[Start of Attachment]

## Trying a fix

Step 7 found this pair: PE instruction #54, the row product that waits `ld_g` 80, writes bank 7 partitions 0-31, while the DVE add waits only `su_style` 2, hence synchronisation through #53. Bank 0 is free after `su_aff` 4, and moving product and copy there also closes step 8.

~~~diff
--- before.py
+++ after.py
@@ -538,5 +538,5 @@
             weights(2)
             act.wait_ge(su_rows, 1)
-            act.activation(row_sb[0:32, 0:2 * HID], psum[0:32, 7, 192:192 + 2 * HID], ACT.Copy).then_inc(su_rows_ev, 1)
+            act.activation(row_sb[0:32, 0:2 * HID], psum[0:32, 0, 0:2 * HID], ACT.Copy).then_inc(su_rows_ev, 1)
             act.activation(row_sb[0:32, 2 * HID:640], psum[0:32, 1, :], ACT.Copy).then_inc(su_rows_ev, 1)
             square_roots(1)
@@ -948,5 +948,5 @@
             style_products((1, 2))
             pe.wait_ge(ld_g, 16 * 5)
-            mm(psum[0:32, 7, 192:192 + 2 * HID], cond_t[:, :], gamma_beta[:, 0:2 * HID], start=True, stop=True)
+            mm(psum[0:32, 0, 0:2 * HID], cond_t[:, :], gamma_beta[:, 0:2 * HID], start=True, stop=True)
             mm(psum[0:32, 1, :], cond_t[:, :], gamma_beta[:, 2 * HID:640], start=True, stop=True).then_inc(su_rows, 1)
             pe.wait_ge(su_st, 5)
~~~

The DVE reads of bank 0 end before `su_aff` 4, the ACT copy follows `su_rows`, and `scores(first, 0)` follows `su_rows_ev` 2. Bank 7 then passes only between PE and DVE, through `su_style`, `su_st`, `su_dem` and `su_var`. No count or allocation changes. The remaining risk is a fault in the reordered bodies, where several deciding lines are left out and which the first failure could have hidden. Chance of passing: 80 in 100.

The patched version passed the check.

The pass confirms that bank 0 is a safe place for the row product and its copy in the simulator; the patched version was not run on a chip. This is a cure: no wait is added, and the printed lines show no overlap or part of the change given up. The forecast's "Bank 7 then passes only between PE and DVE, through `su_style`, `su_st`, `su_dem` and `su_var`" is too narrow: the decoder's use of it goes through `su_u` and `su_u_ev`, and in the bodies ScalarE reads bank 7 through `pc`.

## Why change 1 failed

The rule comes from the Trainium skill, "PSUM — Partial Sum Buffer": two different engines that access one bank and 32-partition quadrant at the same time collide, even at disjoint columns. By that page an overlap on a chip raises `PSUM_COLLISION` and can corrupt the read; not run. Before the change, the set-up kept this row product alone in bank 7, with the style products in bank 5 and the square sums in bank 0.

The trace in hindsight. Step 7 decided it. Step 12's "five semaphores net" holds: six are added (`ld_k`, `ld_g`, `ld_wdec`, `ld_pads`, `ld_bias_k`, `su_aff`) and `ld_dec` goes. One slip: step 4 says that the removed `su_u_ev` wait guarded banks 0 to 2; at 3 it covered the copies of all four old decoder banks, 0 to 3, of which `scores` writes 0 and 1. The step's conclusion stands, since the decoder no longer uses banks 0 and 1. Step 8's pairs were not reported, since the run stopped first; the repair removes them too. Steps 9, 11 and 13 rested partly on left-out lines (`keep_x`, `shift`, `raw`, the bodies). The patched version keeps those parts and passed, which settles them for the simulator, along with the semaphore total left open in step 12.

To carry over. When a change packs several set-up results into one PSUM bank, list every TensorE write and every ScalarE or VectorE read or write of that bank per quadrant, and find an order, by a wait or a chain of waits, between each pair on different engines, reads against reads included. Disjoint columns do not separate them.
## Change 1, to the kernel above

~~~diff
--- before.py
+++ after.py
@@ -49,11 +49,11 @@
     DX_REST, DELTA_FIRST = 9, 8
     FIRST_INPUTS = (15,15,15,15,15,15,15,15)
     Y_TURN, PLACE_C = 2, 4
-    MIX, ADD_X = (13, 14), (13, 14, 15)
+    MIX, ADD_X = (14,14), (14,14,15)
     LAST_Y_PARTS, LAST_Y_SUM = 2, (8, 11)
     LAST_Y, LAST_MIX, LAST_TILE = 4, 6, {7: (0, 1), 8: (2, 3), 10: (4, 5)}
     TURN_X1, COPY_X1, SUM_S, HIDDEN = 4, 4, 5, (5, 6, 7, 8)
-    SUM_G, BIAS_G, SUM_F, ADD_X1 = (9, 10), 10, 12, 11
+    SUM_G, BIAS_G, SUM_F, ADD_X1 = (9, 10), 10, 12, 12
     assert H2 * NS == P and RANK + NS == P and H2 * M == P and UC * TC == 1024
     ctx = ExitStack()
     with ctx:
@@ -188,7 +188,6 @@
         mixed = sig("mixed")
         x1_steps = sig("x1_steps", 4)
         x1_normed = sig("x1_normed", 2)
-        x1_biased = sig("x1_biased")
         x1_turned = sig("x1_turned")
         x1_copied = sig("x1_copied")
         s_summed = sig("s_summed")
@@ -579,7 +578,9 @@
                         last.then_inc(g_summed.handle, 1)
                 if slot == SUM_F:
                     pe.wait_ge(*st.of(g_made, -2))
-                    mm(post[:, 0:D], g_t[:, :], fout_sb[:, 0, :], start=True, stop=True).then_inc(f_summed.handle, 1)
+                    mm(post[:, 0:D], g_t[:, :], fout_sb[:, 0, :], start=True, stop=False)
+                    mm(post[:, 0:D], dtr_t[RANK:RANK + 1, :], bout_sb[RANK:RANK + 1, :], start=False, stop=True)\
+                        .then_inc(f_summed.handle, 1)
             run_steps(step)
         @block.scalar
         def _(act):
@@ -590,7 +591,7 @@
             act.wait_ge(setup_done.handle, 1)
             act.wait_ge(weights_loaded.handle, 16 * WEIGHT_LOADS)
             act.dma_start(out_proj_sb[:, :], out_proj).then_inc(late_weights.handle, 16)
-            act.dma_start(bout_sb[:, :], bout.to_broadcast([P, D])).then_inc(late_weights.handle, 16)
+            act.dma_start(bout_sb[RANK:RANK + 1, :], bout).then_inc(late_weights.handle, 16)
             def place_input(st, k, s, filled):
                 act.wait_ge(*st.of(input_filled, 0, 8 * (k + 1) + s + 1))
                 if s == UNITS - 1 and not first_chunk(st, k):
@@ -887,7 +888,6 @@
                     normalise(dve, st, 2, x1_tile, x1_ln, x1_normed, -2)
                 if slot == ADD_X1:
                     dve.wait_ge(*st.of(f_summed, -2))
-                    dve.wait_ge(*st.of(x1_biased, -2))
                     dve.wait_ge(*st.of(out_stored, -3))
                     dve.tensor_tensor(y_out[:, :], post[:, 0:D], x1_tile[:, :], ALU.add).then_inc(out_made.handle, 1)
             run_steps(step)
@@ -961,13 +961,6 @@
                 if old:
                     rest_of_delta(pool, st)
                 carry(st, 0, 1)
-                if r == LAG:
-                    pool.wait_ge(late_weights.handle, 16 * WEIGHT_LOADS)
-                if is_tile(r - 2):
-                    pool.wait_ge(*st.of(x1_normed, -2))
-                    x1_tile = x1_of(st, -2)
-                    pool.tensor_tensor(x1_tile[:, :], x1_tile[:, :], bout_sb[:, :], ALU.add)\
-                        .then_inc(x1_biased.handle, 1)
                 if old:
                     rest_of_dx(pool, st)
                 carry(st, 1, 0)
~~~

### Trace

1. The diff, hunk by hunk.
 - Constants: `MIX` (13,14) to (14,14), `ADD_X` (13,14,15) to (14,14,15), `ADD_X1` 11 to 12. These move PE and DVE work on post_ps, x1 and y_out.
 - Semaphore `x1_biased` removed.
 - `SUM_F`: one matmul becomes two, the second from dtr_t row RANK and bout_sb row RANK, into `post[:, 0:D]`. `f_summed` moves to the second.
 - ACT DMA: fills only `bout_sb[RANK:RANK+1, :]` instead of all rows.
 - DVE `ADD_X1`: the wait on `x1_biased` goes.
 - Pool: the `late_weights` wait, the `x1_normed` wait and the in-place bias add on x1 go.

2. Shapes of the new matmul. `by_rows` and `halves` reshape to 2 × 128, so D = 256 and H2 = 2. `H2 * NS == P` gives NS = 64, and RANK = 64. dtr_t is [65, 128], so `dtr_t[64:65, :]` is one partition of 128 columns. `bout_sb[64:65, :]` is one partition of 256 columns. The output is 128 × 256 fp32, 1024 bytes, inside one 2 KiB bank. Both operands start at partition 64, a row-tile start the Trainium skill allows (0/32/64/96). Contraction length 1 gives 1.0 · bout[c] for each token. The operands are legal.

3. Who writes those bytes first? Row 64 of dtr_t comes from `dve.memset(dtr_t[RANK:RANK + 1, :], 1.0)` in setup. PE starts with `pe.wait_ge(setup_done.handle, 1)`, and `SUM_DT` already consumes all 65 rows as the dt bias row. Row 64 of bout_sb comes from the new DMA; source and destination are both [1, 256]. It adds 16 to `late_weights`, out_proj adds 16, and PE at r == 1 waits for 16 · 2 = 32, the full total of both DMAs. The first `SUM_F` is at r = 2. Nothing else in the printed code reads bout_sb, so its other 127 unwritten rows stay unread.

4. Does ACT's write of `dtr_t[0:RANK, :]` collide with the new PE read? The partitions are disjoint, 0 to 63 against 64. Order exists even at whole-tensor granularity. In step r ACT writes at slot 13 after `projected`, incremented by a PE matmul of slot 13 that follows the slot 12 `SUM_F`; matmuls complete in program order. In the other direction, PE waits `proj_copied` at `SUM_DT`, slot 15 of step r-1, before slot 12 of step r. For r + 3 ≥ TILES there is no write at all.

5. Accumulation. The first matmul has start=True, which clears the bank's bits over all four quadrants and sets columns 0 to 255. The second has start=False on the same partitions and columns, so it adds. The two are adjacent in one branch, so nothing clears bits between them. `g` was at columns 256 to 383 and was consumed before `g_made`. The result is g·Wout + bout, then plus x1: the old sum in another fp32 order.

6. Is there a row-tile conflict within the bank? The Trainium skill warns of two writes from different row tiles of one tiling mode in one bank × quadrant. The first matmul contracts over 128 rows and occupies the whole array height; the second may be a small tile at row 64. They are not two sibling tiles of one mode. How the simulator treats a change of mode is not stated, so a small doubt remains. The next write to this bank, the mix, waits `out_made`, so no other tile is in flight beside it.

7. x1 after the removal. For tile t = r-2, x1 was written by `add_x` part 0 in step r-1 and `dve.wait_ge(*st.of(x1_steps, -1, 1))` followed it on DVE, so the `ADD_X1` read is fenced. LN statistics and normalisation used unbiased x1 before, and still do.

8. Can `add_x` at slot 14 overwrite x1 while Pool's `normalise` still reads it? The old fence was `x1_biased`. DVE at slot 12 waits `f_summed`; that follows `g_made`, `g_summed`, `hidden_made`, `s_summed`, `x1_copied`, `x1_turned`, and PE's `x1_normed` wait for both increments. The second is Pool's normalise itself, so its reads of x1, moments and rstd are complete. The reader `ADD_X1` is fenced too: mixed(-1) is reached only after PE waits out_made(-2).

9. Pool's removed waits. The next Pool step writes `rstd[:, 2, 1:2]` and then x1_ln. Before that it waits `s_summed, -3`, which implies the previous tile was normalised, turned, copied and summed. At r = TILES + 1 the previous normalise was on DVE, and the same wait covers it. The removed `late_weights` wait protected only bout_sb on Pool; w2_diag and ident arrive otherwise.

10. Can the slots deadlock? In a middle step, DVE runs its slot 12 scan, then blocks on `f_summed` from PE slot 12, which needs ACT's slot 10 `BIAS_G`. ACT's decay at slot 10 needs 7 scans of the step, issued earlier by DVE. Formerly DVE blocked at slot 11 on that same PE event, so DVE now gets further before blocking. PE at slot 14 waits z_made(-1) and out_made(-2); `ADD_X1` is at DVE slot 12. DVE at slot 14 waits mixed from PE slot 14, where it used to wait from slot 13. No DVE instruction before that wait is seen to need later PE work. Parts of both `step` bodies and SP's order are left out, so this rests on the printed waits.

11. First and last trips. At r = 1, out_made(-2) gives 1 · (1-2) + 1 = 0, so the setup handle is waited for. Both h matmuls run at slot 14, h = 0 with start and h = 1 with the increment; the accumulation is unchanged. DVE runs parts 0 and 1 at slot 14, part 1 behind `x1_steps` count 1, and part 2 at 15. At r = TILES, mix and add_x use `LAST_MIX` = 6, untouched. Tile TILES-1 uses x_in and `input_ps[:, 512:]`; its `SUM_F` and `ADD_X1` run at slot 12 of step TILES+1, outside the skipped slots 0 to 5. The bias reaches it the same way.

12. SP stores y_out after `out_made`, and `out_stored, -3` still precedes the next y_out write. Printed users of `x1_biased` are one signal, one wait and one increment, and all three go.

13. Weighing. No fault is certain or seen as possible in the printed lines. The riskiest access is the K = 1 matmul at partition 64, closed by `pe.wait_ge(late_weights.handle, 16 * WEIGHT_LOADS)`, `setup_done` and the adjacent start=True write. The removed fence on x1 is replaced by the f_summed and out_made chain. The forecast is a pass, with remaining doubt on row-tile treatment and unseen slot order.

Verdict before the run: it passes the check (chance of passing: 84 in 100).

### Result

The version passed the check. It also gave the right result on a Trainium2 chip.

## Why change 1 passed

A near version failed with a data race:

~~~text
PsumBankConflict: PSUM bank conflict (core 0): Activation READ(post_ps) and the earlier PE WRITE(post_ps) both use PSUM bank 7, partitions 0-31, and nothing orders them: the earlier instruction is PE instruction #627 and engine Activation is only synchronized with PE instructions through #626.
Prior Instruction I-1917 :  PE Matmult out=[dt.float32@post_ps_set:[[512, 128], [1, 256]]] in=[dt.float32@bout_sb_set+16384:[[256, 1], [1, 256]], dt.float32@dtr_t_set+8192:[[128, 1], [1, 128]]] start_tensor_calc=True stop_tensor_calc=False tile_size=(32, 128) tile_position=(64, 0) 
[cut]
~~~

[End of Attachment]

▸ To do:
Among the lines above, find those with the word "between". Copy them.

▸ Answer to this task:
The DVE reads of bank 0 end before `su_aff` 4, the ACT copy follows `su_rows`, and `scores(first, 0)` follows `su_rows_ev` 2. Bank 7 then passes only between PE and DVE, through `su_style`, `su_st`, `su_dem` and `su_var`. No count or allocation changes. The remaining risk is a fault in the reordered bodies, where several deciding lines are left out and which the first failure could have hidden. Chance of passing: 80 in 100.
The pass confirms that bank 0 is a safe place for the row product and its copy in the simulator; the patched version was not run on a chip. This is a cure: no wait is added, and the printed lines show no overlap or part of the change given up. The forecast's "Bank 7 then passes only between PE and DVE, through `su_style`, `su_st`, `su_dem` and `su_var`" is too narrow: the decoder's use of it goes through `su_u` and `su_u_ev`, and in the bodies ScalarE reads bank 7 through `pc`.
To carry over. When a change packs several set-up results into one PSUM bank, list every TensorE write and every ScalarE or VectorE read or write of that bank per quadrant, and find an order, by a wait or a chain of waits, between each pair on different engines, reads against reads included. Disjoint columns do not separate them.
5. Accumulation. The first matmul has start=True, which clears the bank's bits over all four quadrants and sets columns 0 to 255. The second has start=False on the same partitions and columns, so it adds. The two are adjacent in one branch, so nothing clears bits between them. `g` was at columns 256 to 383 and was consumed before `g_made`. The result is g·Wout + bout, then plus x1: the old sum in another fp32 order.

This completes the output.